WHAT YOU HAVE TO DO: The entries follow. Copy every line in which "views" appears.

EXERCISE MATERIALS:
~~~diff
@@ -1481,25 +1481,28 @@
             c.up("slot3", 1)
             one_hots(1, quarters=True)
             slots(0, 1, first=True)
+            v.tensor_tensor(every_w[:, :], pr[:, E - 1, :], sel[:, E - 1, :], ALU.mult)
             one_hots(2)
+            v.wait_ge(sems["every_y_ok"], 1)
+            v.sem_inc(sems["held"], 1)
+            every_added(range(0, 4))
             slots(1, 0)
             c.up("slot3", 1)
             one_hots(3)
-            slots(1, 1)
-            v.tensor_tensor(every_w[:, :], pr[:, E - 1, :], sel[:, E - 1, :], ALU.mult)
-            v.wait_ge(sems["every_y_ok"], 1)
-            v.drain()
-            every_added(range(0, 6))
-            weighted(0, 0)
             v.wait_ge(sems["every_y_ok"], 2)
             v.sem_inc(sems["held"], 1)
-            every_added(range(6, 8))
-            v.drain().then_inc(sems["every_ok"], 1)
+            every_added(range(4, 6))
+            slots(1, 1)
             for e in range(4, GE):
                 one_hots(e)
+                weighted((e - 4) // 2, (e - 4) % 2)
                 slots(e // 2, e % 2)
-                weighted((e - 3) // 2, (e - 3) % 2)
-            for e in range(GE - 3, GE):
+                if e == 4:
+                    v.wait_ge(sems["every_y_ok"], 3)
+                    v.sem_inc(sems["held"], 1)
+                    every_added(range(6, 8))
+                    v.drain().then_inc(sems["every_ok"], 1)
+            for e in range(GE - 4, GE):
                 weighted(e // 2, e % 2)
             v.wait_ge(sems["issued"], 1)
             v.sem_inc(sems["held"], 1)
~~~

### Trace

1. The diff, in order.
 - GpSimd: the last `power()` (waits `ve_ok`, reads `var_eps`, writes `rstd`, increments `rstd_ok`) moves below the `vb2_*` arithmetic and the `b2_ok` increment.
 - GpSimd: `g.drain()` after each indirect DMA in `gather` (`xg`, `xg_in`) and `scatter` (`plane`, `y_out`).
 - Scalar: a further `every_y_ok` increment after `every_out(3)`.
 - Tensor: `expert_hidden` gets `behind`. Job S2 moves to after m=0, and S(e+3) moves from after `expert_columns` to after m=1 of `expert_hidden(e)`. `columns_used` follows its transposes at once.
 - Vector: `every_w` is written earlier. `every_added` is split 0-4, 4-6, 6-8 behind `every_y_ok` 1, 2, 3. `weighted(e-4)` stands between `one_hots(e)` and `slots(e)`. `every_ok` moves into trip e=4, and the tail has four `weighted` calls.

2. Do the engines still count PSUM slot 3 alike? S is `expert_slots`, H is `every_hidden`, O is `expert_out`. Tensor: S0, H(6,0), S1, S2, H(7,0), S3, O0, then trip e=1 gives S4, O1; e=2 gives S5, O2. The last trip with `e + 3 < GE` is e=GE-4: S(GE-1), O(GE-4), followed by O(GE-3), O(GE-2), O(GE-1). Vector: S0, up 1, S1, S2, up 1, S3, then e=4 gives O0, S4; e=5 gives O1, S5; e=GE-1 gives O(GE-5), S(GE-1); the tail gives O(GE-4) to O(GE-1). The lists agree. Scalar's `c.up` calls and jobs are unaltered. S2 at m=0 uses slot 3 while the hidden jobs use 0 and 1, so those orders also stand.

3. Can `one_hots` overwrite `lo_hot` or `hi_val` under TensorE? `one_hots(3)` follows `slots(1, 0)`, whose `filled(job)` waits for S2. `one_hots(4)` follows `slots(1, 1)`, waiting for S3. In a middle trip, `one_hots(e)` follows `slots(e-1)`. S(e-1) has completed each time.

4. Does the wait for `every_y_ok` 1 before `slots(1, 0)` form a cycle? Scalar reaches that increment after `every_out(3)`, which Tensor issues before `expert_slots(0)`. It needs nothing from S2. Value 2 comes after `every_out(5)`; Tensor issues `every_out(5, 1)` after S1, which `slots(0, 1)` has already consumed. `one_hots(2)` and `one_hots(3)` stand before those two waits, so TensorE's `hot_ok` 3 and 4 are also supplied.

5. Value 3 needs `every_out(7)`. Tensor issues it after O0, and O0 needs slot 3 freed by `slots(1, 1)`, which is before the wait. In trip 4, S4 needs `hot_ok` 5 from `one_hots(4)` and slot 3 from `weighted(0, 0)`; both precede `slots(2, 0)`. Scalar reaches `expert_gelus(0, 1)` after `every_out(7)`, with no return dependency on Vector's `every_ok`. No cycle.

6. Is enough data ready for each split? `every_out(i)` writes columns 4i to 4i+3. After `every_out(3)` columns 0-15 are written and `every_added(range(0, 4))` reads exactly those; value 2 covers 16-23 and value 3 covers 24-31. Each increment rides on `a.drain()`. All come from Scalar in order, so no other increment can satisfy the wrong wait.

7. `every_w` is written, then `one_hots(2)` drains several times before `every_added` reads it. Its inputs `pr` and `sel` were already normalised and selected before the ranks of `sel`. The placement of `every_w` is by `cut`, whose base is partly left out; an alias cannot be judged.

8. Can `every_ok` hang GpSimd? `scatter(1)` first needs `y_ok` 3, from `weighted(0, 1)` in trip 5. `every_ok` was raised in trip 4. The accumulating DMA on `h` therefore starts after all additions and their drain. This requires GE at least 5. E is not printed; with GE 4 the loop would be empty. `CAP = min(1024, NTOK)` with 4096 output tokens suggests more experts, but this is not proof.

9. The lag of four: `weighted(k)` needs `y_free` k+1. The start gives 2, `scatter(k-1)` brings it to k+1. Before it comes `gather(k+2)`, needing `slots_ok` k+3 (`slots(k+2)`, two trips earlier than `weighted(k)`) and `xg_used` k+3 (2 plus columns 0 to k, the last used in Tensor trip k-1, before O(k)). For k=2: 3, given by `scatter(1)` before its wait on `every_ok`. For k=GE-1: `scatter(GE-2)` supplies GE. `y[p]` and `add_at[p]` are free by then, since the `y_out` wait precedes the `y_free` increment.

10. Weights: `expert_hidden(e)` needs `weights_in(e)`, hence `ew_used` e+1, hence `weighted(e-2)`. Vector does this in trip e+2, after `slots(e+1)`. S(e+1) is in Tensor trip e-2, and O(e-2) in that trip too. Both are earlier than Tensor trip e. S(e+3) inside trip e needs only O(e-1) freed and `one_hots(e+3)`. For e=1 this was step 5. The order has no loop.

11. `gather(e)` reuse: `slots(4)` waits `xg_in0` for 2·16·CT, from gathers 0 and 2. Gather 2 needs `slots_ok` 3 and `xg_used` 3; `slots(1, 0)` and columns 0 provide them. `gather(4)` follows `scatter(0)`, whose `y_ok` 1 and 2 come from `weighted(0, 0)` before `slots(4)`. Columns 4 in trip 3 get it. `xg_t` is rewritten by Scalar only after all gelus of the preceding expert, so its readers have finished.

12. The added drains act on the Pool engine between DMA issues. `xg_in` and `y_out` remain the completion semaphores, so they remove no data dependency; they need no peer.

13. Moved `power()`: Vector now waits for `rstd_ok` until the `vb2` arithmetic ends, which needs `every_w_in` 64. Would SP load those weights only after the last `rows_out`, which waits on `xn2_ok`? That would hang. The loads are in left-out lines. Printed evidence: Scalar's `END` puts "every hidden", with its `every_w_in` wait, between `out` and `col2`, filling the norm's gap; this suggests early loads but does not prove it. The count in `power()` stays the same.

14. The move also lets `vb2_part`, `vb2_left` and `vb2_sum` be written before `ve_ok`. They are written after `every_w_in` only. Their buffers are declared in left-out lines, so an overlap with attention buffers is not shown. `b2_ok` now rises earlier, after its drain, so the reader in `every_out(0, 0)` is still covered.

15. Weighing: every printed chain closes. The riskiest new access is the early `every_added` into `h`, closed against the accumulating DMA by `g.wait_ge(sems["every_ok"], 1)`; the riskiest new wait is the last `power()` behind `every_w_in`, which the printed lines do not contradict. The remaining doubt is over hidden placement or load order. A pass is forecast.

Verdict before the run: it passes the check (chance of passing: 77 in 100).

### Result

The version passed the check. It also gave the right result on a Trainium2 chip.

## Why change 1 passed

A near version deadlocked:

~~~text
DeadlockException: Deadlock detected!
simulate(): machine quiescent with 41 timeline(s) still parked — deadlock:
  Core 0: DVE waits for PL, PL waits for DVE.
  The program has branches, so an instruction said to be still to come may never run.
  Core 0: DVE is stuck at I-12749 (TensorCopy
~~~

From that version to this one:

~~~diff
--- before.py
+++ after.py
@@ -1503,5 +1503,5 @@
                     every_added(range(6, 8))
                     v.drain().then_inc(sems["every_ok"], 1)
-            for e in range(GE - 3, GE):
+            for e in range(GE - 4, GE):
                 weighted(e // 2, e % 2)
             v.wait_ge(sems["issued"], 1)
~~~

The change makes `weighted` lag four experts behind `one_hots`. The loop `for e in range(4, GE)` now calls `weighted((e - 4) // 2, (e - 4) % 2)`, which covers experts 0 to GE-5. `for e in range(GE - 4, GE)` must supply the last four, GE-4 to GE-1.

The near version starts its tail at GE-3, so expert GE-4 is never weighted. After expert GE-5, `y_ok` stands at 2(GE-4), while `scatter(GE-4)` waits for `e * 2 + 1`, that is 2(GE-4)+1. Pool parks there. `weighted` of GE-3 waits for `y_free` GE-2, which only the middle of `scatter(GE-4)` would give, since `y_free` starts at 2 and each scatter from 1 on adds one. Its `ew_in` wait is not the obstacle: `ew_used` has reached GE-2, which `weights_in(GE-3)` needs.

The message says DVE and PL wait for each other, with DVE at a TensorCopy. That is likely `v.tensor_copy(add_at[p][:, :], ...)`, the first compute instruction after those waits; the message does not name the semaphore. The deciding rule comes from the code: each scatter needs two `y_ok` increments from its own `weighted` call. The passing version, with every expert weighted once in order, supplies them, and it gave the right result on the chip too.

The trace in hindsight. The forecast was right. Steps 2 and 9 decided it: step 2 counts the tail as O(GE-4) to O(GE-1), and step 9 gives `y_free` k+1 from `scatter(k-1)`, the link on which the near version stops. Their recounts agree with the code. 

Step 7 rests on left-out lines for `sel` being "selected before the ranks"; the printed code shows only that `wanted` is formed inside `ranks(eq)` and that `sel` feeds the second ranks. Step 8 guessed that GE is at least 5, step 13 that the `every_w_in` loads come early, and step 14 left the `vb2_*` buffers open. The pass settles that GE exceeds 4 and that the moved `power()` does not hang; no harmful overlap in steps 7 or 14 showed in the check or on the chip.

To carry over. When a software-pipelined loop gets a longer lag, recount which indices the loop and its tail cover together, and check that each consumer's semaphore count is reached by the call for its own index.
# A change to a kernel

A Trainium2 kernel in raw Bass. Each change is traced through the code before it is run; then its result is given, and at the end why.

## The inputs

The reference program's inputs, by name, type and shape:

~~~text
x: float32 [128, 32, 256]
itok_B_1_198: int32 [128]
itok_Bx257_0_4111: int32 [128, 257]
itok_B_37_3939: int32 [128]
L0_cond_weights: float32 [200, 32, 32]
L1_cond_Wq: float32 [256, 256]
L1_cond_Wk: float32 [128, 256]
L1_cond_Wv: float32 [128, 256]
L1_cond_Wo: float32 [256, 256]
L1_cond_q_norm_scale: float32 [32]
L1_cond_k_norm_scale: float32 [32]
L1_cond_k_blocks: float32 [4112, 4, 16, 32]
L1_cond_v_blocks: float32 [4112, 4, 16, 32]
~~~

...

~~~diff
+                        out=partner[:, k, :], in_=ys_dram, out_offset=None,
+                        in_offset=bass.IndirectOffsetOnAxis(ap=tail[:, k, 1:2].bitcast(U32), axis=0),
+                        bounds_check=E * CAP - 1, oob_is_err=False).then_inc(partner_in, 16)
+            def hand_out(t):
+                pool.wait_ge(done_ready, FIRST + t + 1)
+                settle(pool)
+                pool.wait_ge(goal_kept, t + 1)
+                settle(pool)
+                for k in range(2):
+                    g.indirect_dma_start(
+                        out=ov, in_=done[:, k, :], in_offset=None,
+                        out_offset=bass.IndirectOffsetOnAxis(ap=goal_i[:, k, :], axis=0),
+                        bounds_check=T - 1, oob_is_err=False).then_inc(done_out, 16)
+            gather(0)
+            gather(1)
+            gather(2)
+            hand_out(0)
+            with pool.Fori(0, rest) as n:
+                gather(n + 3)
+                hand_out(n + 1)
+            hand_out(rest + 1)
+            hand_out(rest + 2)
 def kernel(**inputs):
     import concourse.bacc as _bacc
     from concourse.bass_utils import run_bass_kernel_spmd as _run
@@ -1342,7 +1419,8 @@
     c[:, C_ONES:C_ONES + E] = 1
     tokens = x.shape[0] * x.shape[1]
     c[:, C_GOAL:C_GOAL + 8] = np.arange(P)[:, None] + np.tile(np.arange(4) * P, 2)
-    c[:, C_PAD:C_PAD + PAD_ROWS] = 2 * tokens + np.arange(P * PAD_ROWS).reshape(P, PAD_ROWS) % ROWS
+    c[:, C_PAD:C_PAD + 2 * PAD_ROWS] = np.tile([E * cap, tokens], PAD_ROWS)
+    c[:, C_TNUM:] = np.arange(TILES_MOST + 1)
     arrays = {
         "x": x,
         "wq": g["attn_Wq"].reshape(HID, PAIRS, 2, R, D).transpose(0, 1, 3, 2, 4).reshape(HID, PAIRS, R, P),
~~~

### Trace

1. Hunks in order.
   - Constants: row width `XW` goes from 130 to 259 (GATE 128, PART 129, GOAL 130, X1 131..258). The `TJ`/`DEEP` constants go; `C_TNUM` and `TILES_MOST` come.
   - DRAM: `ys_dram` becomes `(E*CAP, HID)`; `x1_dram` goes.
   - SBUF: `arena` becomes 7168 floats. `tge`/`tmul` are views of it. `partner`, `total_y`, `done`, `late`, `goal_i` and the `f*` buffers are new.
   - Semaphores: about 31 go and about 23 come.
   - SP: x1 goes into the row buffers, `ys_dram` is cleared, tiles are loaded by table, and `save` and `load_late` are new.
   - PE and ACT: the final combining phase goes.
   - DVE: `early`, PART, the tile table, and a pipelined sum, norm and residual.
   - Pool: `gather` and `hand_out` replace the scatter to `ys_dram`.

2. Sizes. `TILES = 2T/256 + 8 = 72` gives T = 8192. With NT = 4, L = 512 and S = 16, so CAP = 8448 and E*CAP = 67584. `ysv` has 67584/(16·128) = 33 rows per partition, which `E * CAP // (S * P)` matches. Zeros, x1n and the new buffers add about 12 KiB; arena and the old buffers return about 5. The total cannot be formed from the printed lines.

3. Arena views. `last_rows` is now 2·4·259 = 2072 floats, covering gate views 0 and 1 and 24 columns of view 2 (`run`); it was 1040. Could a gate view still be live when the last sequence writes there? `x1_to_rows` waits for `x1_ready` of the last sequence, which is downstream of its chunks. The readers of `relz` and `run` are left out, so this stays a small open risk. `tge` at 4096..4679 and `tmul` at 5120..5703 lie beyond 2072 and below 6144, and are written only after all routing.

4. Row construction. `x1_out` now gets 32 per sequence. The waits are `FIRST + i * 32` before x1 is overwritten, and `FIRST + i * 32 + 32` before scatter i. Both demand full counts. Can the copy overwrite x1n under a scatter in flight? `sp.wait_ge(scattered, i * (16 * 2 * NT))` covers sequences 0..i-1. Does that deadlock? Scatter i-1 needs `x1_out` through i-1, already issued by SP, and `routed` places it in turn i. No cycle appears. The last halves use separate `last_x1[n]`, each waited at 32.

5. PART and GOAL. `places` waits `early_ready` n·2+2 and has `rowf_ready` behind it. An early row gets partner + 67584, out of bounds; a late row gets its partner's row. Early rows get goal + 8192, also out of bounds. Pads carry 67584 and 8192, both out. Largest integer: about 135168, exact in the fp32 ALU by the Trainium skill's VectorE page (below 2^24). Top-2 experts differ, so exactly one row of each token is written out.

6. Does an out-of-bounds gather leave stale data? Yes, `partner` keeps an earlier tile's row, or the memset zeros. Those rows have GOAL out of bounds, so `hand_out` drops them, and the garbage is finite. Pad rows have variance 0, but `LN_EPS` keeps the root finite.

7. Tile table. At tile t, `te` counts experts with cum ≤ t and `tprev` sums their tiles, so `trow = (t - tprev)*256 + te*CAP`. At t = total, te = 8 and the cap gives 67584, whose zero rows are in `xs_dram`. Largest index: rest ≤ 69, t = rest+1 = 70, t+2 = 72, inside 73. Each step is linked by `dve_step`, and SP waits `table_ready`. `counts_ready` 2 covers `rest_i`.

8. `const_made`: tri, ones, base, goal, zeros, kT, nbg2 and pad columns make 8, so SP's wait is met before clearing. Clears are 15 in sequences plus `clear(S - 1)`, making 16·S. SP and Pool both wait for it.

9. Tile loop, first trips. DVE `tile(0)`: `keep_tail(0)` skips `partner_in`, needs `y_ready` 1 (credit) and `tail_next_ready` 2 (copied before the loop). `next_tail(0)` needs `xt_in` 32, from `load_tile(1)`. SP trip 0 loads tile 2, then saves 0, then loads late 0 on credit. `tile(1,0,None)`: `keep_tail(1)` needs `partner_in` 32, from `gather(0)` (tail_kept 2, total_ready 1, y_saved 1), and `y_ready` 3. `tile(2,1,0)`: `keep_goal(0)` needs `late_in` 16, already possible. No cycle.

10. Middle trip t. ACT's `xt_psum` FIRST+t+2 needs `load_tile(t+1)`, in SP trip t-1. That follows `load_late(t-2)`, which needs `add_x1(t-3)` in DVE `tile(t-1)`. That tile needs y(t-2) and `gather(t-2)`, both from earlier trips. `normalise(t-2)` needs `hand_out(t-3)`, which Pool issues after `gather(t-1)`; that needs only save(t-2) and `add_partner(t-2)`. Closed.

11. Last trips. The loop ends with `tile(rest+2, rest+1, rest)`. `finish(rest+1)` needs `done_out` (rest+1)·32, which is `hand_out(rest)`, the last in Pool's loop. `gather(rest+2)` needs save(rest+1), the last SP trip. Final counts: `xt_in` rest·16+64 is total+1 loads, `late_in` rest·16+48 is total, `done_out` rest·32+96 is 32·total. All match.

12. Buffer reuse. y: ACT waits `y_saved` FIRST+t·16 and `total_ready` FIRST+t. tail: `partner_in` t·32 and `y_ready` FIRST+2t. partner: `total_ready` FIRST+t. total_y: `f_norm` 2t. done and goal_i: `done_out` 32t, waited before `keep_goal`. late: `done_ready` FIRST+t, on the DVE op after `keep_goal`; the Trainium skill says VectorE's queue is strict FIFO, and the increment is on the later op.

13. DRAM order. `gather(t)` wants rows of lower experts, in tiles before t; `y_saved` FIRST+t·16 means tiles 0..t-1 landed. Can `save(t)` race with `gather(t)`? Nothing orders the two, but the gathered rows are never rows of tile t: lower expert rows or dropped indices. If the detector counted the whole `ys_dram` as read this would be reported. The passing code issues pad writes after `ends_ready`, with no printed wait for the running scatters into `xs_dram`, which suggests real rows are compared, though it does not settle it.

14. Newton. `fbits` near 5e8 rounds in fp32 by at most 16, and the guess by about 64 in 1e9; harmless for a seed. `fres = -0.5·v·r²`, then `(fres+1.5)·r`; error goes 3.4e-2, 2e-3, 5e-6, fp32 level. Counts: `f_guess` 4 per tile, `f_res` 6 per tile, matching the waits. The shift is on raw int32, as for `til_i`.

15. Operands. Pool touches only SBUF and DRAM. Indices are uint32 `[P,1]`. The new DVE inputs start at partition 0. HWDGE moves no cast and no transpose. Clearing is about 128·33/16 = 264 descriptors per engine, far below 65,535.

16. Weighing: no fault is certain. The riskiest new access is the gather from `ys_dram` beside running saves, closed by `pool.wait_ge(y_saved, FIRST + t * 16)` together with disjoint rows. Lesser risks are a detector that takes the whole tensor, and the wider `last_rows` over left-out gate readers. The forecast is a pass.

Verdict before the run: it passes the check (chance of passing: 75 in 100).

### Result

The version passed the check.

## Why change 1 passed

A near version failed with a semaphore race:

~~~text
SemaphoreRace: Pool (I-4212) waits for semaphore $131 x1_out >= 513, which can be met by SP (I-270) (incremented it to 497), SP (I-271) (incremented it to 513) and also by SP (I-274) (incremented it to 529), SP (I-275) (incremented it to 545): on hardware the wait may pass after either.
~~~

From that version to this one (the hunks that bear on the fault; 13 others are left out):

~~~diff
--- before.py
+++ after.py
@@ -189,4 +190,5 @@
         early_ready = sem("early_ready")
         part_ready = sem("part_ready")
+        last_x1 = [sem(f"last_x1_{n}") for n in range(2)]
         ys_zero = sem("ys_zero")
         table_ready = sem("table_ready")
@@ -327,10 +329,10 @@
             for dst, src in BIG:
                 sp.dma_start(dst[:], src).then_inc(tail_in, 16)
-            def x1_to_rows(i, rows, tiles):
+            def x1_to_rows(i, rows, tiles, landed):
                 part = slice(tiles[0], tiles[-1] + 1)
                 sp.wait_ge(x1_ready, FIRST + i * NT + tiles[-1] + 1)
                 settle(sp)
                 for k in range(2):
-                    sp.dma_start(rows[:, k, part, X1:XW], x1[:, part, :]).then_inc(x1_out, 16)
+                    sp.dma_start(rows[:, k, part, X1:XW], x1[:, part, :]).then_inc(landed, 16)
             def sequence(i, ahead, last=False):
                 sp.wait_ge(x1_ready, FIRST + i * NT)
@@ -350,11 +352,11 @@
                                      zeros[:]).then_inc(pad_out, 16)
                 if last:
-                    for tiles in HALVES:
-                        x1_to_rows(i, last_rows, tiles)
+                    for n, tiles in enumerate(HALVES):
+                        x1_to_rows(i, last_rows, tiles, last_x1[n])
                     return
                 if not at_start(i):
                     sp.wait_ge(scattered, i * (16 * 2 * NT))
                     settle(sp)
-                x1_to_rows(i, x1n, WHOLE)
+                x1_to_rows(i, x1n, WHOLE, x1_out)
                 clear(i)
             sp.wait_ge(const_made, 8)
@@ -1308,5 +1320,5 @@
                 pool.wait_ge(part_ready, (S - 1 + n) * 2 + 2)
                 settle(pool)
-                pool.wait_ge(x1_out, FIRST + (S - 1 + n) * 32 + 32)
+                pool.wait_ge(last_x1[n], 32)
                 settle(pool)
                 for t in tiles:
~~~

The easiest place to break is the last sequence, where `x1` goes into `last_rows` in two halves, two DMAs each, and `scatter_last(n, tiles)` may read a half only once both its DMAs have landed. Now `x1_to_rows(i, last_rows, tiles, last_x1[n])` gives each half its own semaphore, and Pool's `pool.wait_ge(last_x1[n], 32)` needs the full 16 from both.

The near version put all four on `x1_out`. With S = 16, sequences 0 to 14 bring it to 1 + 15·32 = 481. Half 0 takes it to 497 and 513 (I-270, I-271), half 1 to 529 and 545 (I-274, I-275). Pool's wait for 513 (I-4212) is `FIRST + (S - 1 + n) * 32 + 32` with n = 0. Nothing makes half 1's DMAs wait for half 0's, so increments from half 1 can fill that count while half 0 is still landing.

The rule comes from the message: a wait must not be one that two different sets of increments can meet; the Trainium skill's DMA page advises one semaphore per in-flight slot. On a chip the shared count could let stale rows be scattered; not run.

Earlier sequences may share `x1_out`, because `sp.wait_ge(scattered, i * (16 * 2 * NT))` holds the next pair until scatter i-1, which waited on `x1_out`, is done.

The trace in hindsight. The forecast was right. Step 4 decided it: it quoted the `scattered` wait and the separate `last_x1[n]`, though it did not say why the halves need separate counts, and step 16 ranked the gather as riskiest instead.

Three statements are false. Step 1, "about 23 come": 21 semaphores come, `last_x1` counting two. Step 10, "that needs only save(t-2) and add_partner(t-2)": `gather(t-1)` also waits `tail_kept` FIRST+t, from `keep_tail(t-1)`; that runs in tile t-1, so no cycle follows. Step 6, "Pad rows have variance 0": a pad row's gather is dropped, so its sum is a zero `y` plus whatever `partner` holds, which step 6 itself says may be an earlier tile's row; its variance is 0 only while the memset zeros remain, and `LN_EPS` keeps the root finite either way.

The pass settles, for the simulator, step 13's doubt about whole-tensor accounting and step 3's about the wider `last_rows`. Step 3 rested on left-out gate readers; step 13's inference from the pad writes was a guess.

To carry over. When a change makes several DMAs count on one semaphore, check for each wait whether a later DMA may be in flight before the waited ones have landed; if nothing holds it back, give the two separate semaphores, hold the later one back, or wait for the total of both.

* * *

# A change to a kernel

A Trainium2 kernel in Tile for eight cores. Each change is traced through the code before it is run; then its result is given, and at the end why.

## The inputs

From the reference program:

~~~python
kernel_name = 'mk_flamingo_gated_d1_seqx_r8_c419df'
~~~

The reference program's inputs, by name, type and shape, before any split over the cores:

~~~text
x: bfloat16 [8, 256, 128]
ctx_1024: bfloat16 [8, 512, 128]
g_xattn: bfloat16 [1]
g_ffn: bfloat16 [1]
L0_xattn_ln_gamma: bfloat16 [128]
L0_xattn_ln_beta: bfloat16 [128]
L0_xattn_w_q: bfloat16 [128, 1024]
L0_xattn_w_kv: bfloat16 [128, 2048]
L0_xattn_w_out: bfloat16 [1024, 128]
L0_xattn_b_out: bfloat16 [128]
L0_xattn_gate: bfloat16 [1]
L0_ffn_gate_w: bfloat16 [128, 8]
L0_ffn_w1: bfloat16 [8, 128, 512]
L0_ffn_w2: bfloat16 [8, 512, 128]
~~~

WRITTEN RESPONSE:
   - SBUF: `arena` becomes 7168 floats. `tge`/`tmul` are views of it. `partner`, `total_y`, `done`, `late`, `goal_i` and the `f*` buffers are new.
3. Arena views. `last_rows` is now 2·4·259 = 2072 floats, covering gate views 0 and 1 and 24 columns of view 2 (`run`); it was 1040. Could a gate view still be live when the last sequence writes there? `x1_to_rows` waits for `x1_ready` of the last sequence, which is downstream of its chunks. The readers of `relz` and `run` are left out, so this stays a small open risk. `tge` at 4096..4679 and `tmul` at 5120..5703 lie beyond 2072 and below 6144, and are written only after all routing.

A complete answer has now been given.